《勝田報告》A.発癌実験
初期の本格的なぎさ実験はCN#1→#4で、このとき、RLH-1とRLH-2とmutantが2種とれた。#5ではcoverslipを外してしまったが、その為かどうかMutantが得られていない。#6→#8の実験はcell homogenateやVibrioを加えたり、H3-thymidineを入れたり、副次的なExp.になった。株を使う他に、若いラッテを使って細胞をどんどん増殖させその第2代で“なぎさ”状態においてMutantを作るようにしたいと、最近はprimary cultureを狙っているが、ラッテの出産が仲々思うにまかせないで困っている。 CN#6の実験で、RLH-1からcrudeのchromosome suspensionを作り(colchicine添加→homogenize)、なぎさcultureに入れて数日後、染色標本を作ってしらべたところでは、入れたsuspensionの細片は“なぎさ部”の細胞の細胞質内には沢山残っているが、深い所のシート中の細胞内にはほとんど見られなかった。phagocytosisをおこなわない、と見るよりむしろ、食うことには同じように食うが、すぐ消化してしまう。なぎさ部の細胞は消化できないのだ、と考える方が妥当ではあるまいかと思う。これは今後、もっと間隔をつめて標本を作ってみれば判ることであるが。 H3-thymidineの取込能の比較は、Exp.CN#7で現在まで未だ進行中であるが、これは生体からとったばかりの第2代のcultureを使ったため、Cell populationがむらで、なぎさとかシートの奥とかの区別よりも、同じzoneの内でも色々なpopulationがあって、物を云えない。今後はモデル実験として、やはり株を使ってしらべる方がきれいに判ると思う。 Exp.CN#4でできたmutant、RLH-2の培養経過は前月号の月報に記したが、増殖度がきわめておそく、未だに元のRLH-2とのmixed cultureの状態である。染色性はRLH-1と似て、basophiliaの強い細胞質、大きな核小体を有し、映画にとってみると、立体的に増殖することと、屡々fuseすることが目立つ。

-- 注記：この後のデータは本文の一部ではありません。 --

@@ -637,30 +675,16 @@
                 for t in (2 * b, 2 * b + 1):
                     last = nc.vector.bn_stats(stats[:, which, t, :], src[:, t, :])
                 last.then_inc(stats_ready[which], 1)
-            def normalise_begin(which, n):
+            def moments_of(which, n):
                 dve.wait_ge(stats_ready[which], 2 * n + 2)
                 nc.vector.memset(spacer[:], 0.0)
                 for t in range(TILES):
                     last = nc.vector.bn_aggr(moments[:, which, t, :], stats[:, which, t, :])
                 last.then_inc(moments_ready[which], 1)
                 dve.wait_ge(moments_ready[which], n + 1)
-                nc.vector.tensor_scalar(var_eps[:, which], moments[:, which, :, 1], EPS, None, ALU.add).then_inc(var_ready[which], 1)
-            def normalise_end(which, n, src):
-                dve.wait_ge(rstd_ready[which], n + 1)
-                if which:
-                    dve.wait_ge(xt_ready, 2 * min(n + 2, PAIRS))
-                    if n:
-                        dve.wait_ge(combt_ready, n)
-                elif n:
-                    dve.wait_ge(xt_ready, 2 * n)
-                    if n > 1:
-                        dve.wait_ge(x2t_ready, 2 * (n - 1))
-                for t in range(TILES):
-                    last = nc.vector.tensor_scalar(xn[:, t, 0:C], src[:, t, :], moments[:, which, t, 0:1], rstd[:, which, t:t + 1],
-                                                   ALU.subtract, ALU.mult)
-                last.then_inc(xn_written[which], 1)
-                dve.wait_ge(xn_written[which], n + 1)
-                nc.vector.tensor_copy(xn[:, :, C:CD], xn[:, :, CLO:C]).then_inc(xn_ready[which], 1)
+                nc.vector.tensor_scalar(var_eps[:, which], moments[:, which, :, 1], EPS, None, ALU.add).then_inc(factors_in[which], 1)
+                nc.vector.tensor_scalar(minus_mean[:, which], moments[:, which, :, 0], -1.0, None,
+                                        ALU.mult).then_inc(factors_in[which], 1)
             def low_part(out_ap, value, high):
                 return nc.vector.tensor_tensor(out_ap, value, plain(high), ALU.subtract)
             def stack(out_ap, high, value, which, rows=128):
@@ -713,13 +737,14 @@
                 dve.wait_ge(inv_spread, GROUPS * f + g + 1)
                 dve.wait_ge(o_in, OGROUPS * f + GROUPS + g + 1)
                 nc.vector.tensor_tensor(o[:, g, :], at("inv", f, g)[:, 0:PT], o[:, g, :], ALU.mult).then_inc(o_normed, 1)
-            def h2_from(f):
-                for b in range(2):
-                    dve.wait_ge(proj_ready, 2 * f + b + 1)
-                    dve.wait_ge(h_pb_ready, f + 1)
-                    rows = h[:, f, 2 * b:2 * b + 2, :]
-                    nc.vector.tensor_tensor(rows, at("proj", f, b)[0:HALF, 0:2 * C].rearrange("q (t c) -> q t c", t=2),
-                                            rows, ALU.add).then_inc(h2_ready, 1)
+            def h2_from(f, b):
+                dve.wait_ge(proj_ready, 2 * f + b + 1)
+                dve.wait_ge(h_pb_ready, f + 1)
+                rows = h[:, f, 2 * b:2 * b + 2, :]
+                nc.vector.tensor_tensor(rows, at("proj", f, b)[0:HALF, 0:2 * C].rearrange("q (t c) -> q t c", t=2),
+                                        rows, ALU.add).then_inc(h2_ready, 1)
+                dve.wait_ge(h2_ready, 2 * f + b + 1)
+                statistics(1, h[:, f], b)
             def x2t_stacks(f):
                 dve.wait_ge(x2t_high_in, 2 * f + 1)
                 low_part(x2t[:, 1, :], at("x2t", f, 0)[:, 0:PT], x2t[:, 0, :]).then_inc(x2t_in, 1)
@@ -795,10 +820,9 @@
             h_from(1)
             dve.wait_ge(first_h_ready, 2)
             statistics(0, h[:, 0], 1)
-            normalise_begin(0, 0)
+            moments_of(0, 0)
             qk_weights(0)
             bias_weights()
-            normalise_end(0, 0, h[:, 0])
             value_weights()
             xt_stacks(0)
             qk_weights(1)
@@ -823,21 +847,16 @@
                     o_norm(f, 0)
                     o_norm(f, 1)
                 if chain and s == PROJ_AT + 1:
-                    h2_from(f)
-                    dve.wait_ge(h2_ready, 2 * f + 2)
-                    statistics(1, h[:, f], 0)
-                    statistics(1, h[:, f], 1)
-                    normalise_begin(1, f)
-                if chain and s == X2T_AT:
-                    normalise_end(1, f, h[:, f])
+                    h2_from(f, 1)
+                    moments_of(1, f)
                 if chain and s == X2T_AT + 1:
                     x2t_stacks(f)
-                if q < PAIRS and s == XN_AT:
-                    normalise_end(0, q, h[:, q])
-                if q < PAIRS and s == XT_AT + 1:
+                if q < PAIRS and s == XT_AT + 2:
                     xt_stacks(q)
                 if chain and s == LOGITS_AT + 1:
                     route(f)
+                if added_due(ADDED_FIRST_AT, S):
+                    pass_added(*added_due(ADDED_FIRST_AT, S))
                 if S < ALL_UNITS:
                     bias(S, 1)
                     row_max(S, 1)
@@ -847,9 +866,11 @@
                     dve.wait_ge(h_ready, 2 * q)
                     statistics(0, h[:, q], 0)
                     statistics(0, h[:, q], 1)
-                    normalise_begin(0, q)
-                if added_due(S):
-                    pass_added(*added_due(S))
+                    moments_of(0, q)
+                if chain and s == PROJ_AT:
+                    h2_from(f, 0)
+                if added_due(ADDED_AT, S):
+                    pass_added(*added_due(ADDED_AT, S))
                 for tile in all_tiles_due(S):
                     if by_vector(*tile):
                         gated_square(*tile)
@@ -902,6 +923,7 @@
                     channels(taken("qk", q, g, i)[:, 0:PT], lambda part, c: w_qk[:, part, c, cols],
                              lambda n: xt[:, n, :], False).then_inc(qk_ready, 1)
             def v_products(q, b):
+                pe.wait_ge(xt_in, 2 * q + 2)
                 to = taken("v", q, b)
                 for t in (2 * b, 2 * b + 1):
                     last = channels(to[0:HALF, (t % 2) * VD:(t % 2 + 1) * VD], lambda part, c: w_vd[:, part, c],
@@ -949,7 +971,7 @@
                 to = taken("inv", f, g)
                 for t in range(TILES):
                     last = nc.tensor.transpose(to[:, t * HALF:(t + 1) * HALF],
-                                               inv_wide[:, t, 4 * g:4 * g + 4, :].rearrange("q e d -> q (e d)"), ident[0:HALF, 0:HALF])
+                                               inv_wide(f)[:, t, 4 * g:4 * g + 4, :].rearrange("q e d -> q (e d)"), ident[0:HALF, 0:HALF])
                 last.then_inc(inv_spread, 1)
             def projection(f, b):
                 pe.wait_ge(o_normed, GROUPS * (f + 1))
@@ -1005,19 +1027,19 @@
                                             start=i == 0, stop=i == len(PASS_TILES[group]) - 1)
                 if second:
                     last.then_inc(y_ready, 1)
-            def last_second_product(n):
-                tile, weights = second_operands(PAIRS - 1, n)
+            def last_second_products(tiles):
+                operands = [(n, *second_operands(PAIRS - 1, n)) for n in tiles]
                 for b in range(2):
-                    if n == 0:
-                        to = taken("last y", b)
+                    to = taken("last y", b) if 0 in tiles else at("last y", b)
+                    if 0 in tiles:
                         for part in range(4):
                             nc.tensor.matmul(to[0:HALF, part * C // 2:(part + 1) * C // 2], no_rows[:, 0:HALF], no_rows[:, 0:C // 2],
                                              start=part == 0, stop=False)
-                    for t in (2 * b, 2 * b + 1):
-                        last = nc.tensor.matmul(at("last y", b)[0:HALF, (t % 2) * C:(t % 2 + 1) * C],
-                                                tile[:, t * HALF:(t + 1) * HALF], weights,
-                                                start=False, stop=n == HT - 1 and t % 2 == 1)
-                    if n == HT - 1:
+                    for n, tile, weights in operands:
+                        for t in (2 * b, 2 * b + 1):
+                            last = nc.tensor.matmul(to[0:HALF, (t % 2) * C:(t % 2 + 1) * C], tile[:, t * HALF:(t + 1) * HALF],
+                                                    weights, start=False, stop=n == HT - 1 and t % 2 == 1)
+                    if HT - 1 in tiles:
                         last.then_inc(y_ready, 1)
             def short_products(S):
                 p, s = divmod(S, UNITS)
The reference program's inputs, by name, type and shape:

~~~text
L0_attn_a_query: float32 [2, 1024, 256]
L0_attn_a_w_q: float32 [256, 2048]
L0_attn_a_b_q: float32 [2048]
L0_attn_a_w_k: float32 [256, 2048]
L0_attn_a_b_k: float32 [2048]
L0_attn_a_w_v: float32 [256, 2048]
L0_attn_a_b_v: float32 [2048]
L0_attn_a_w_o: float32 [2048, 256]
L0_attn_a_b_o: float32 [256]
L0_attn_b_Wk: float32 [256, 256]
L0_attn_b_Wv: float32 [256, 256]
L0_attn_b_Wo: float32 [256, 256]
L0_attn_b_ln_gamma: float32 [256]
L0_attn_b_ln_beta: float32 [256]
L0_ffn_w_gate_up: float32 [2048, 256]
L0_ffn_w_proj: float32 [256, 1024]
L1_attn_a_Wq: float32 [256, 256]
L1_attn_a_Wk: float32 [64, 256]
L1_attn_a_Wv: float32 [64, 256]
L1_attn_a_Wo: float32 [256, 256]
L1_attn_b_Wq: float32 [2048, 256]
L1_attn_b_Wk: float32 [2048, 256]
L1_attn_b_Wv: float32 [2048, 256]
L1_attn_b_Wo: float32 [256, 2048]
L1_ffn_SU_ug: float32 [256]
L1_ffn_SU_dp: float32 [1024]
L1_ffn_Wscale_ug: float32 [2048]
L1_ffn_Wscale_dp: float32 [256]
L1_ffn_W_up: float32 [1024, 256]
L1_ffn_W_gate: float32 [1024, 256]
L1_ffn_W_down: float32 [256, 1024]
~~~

Rat serumを添加したCultureで増殖が少し促進されたように見えるので、これはRatに復元接種すると案外takeされるのではないかと期待している。(顕微鏡映画上映)
B.ラッテ胸腺細胞の培養
我々は正常JARラッテ胸腺から4種の細胞株を作った。培養初期には大量のリンパ球が混在していたが、これらは管底に附着せず、液交新のとき棄てられた。管底に附着して残った細胞は、何由来か明劃でないが、数種が混在していることは確かである。その内、特に注目をひくのは、(図示)核の周辺に均等な大きさと位相差densityを有する顆粒が密集し、しかも細胞質が拡がってもこの顆粒はほとんど分散せず、固有運動も示さない、このような特異的な細胞が認められることである。Ioachim & Furthは胸腺の培養細胞を巧みにReticular cellsと呼んでいるが、頂度それに相当しているかも知れない。しかしこれまでの報告ではこのような顆粒についての記載は見当らない。顕微鏡映画をとってしらべると、この顆粒が細胞外に内容物を一せいに放出するような現象も認められた。放出すると動かなくなる細胞もあるが、変らずに動きつづけている細胞もある。面白いのは、大抵の株細胞では、分裂でできた娘細胞は、次の分裂もほとんど同時におこなうのが多いが、この顆粒細胞では片方が仲々分裂しない。或はHaematopoiesisのように、1ケだけが分裂能力を伝え、他はこわれて死ぬ(そのとき顆粒を放出)運命にあるのかも知れない。但し、これは今後、長期の映画撮影によって確かめたいと思っている。 顆粒はその染色性から考え、顆粒のCapsuleとcontentと異質でできているらしい。この顆粒が映画でみても動きが極めて少く、しかもお互に密着している、ということから考えて、Capsuleは何か粘稠性の強いmucin様のもので出来ているかも知れない。メタノール固定すると顆粒は溶けてしまうが、Ringer-Formal固定でGiemsa染色すると、Capsuleは真赤に、contentは空色に染まる。contentはPAS陽性であり、Thionineでmetachromasieを起さない。さらに各種の染色によってこの顆粒の定性的検索をおこなうと共に、parabiotic cultureによって色々な細胞、特にリンパ系細胞とのinteractionを調べて行きたいと思っている。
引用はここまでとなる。